Acabo de ver otro capítulo de "Imprescindibles", esta vez de…
Hopper
La primera vez que escuché hablar de Edward Hopper tenía la boca abierta.
Cada embarazo, suponía para mí una inmensa alegría, y un suplicio para mi boca, por lo que pasé buena parte de la espera con Alfonso, mi dentista, que, para distraerme, me hablaba de Edward Hopper. Por aquel entonces, se podía ver cerca de su consulta, una exposición de Hopper. Pero no fui. Por aquel entonces, era yo tan inmensamente feliz, que no me interesaba la cultura.

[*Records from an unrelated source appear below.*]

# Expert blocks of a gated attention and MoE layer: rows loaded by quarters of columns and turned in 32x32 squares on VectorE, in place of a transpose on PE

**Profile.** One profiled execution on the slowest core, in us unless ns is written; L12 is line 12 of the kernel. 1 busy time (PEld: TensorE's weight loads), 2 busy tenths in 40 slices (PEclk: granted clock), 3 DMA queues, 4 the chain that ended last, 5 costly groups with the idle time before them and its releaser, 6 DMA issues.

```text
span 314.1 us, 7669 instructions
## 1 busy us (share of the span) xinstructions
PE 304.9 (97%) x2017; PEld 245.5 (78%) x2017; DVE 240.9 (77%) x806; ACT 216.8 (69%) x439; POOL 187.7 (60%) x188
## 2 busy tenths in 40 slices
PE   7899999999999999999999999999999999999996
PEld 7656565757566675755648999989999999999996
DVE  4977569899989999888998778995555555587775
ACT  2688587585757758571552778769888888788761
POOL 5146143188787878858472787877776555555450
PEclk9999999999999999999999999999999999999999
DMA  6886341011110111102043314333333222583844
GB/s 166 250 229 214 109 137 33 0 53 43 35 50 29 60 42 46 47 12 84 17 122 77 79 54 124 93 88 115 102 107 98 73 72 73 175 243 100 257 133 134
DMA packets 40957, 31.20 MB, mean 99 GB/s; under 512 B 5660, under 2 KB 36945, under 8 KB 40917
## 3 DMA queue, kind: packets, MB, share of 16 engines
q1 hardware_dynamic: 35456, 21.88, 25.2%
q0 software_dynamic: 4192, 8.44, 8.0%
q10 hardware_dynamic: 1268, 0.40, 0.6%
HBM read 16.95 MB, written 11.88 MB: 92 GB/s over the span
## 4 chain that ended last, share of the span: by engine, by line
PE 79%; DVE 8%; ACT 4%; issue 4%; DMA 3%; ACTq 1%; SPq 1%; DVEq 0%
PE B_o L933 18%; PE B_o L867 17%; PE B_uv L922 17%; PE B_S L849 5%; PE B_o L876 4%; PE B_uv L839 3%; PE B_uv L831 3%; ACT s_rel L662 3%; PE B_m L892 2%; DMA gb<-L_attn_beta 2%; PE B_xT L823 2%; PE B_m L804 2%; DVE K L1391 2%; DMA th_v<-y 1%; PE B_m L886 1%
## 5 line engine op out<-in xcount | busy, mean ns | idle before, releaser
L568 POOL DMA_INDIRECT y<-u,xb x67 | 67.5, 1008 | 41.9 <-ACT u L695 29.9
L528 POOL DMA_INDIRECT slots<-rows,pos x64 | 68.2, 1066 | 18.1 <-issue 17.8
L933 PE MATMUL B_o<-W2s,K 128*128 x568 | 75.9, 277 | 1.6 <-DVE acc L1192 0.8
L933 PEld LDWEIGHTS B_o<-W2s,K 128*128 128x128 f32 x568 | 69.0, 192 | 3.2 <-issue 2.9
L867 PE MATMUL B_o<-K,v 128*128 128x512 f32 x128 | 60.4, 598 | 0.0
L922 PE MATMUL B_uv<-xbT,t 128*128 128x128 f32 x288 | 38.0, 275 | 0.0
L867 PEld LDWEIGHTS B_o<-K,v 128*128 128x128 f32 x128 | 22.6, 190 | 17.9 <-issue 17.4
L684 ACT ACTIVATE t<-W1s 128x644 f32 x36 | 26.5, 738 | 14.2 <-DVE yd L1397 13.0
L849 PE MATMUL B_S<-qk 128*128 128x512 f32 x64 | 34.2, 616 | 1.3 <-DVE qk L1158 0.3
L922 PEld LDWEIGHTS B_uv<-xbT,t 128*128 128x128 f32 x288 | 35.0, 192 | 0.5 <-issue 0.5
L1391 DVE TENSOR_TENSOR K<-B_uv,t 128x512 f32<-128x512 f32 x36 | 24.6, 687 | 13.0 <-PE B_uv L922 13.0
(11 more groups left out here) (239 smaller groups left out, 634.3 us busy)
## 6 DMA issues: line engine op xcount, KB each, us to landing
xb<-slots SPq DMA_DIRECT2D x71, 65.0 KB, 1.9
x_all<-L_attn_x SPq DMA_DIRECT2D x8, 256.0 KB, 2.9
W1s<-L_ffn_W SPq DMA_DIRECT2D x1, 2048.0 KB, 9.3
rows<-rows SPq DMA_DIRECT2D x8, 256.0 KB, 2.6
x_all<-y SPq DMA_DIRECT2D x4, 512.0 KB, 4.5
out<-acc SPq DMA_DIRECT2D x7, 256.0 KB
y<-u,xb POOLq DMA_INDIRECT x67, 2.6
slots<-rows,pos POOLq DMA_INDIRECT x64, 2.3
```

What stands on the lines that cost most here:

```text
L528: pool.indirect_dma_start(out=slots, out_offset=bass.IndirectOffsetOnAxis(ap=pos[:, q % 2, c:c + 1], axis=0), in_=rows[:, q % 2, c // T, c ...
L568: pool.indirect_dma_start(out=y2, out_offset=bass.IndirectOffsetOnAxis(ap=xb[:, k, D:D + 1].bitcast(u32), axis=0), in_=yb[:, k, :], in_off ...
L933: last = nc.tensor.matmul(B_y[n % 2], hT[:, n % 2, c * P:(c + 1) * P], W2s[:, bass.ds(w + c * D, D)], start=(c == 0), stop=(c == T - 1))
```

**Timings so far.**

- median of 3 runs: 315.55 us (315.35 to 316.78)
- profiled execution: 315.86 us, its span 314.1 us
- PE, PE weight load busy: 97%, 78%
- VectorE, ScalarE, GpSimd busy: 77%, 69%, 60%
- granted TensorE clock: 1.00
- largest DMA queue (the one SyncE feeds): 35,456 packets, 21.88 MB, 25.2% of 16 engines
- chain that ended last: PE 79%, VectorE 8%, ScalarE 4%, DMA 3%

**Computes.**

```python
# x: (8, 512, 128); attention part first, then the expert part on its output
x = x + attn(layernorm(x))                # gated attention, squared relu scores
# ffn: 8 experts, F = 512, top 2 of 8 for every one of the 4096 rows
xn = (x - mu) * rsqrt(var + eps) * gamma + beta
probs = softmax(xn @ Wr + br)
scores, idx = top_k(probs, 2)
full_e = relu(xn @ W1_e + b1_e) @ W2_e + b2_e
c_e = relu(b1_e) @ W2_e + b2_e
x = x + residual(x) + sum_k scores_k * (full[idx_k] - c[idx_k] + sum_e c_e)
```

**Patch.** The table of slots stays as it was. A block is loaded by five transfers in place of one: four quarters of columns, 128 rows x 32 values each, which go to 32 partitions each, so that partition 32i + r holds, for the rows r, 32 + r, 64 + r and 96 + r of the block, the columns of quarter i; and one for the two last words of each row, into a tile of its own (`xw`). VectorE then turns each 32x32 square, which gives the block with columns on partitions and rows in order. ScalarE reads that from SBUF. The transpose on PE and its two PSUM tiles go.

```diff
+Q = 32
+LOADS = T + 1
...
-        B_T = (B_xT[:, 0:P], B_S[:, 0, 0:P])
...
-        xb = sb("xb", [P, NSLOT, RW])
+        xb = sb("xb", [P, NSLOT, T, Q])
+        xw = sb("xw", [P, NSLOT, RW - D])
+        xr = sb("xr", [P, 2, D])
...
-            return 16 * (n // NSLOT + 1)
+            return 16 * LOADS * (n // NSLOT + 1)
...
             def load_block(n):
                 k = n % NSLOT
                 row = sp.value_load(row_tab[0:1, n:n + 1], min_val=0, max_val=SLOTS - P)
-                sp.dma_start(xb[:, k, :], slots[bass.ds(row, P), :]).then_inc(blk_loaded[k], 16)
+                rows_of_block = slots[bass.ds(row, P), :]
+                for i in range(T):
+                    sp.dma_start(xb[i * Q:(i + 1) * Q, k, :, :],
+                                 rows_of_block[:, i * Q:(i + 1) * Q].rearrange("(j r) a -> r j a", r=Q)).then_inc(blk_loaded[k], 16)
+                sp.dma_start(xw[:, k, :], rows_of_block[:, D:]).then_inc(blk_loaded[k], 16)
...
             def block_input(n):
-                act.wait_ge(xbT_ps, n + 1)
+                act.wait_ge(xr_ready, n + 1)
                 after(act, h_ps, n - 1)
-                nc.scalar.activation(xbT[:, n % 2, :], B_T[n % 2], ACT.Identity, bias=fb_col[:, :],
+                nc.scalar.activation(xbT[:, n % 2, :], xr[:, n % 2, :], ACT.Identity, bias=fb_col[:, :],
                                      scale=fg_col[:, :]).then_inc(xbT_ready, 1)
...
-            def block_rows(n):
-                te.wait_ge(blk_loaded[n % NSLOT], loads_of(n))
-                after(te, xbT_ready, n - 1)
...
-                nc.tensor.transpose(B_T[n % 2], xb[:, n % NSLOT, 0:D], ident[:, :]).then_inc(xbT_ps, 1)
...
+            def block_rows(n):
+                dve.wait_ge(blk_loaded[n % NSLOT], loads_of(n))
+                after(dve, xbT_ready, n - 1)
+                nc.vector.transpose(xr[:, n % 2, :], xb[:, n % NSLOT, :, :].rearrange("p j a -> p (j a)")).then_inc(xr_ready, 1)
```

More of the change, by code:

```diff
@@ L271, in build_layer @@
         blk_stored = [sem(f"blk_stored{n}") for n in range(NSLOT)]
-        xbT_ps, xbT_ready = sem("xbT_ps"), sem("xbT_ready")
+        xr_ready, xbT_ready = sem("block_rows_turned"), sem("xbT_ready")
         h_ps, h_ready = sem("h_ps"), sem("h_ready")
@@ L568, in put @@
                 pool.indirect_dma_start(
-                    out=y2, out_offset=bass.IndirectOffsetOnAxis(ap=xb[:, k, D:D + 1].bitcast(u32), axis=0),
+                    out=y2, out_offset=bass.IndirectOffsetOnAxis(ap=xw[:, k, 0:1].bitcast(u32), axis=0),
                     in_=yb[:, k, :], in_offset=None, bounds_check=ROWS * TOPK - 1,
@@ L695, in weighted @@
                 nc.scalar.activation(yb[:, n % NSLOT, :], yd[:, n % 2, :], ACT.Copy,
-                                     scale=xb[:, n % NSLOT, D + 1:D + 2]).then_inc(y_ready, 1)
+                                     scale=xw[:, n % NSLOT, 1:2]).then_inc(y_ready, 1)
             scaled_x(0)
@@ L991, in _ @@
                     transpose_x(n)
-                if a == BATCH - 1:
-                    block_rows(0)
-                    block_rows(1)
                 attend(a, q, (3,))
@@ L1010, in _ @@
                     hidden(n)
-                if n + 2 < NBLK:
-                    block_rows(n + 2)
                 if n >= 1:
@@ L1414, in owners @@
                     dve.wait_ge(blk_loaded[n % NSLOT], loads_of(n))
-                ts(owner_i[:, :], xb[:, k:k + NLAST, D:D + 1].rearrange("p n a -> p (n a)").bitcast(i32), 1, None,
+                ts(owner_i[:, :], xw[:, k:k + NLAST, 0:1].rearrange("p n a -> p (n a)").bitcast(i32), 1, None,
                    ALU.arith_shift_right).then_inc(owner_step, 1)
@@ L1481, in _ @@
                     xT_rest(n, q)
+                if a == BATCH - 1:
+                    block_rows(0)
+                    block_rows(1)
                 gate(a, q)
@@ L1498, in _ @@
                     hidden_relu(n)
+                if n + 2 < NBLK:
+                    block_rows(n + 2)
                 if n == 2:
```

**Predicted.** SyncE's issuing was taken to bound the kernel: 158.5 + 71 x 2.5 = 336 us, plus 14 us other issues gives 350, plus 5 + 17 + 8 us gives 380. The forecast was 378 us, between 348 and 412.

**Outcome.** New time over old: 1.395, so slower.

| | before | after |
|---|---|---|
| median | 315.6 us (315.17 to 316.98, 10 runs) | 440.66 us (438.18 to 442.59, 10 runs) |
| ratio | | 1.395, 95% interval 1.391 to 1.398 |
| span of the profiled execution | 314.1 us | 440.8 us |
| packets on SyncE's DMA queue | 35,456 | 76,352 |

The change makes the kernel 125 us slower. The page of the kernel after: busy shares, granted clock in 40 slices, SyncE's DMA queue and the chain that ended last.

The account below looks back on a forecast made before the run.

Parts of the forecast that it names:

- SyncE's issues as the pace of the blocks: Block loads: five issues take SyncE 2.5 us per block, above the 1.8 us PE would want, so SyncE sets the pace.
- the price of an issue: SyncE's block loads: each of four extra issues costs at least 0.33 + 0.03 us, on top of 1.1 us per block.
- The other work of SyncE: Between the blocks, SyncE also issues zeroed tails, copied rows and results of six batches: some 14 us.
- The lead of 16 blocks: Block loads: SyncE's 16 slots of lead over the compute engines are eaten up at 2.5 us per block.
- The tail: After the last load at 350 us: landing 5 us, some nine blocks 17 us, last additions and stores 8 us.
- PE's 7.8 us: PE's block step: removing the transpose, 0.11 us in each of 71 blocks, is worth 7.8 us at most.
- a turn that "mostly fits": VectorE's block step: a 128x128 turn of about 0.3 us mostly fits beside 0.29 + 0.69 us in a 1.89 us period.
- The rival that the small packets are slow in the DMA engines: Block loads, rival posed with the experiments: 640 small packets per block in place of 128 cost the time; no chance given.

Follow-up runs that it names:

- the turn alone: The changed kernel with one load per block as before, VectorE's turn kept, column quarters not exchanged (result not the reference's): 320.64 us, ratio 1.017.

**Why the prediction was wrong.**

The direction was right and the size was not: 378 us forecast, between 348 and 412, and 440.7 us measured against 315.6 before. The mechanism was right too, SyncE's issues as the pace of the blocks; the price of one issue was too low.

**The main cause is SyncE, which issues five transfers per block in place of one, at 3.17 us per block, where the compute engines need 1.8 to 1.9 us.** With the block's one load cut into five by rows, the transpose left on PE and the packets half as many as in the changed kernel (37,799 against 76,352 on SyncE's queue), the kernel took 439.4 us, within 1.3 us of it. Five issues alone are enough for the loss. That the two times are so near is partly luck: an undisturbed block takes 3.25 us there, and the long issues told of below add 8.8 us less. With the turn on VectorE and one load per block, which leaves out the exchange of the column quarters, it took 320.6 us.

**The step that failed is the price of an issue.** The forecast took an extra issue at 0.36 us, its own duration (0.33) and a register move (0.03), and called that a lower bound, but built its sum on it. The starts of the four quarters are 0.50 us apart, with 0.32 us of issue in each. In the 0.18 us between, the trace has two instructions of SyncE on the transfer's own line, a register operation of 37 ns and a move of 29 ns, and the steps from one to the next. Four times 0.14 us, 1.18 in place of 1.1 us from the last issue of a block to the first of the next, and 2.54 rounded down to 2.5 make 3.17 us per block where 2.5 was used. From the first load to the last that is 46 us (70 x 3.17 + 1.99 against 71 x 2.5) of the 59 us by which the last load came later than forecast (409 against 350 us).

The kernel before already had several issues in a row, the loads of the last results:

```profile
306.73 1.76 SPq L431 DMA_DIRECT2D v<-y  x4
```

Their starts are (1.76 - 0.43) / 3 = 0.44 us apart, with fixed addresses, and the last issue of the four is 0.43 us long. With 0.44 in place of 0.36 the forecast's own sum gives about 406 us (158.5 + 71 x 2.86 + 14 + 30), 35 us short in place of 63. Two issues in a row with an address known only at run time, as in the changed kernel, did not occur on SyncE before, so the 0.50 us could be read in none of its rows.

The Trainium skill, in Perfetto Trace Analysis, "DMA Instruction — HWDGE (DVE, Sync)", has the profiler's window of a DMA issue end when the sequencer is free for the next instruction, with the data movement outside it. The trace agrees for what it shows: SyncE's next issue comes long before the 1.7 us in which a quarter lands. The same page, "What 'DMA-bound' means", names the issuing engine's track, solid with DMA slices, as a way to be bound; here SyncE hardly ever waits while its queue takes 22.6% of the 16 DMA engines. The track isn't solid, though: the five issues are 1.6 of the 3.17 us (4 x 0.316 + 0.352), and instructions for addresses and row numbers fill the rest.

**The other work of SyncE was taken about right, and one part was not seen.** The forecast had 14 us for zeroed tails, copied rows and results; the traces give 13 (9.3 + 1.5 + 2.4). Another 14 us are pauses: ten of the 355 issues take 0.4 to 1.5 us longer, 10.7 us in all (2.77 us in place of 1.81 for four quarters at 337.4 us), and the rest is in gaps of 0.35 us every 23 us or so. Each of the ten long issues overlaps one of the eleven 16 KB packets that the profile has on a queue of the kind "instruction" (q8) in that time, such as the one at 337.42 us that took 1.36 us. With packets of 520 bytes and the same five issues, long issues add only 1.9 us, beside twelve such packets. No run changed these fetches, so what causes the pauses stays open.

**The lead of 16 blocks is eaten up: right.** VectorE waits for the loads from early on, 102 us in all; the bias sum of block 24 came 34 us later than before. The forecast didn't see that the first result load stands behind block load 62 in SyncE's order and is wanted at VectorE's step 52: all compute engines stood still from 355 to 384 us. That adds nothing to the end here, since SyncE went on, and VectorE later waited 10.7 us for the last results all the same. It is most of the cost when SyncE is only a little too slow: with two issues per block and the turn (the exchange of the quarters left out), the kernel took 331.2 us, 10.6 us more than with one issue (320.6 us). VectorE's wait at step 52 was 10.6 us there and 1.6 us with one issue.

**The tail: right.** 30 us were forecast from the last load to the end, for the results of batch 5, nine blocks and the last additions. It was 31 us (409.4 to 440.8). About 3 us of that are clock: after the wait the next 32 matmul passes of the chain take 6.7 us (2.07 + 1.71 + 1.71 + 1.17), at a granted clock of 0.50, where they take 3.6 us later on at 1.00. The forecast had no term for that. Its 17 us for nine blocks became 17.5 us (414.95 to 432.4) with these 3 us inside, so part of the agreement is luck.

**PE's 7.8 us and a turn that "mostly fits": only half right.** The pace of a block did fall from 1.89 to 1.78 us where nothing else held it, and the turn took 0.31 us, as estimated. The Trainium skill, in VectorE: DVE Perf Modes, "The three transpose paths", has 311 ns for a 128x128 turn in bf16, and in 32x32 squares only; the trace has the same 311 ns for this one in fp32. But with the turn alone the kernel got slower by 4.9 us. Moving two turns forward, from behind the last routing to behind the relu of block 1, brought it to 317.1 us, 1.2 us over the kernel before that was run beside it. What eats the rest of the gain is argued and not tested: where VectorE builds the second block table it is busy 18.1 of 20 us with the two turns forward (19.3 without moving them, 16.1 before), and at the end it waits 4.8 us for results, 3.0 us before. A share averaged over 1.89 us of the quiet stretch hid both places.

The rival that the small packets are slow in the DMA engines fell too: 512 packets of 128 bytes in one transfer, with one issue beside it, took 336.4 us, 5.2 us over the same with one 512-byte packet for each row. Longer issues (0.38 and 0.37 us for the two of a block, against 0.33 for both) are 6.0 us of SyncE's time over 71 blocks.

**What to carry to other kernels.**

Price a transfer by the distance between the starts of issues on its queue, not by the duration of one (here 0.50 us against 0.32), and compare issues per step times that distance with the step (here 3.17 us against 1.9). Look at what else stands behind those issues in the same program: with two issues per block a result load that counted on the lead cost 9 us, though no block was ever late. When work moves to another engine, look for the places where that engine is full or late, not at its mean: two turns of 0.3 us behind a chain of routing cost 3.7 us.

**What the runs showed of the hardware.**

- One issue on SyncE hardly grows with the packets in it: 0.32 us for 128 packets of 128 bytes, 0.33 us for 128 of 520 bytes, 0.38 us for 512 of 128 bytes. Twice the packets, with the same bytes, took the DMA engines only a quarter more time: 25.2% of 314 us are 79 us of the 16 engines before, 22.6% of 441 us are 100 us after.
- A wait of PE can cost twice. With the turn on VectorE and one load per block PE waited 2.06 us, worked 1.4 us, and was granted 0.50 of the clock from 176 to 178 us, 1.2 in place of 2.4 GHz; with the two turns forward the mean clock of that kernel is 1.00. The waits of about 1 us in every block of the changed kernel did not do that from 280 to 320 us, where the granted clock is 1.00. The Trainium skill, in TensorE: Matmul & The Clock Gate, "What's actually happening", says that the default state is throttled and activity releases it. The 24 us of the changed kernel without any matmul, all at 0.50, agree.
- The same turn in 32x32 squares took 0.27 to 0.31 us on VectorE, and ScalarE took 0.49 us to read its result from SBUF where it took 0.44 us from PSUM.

Y hace unos días, agarrada a la mano férrea de mi marido, me encuentro que en Boston, colgada de las farolas, se anuncia una gran exposición de su obra, hasta mediados de agosto, con el faro en esas playas de dunas y de soledad y de viento que pintaba Hopper y, con veinte años de retraso, siento el irrefrenable impulso de ir a verlo, por lo que madrugo tanto que, al igual que esa señora del abrigo verde que entra la primera en las rebajas de enero, llego yo al museo, y mientras mi marido paga las entradas, subo de dos en dos la escalera y entro en la exposición antes que el guarda por lo que me encuentro a solas con la obra de Hopper. Por un momento, fui una mujer de sus cuadros.
En cada pincelada, donde todo lo innecesario, falta, está la soledad de Hopper, y la de sus mujeres, sentadas al borde de una cama, cambiándose la ropa, soñando sobre la teclas de un piano mientras su marido lee el periódico. También las casas y las calles están solas, al amanecer, o por la noche, iluminadas en la oscuridad, o bajo la inabarcable soledad de la luz del sol.
Al final, proyectan una entrevista en la que aparece Edward Hopper callado, con la vista fija en el suelo, envuelto en el elegante silencio de su pintura, mientras su locuaz mujer no para de hablar en blanco y negro. De pronto, se siente por él una compasión inmensa, y se quiere volver a ver sus coloridos cuadros, pero ya es tarde, y se han llenado de cabezas.
Como si todo le fuera pareciendo a Hopper cada vez más innecesario, el último cuadro que pintó en su vida, unos años antes de morir en 1967, es una habitación vacía donde solo entra la luz del sol. No hay nada más y sin embargo está todo: la luz y el vacío.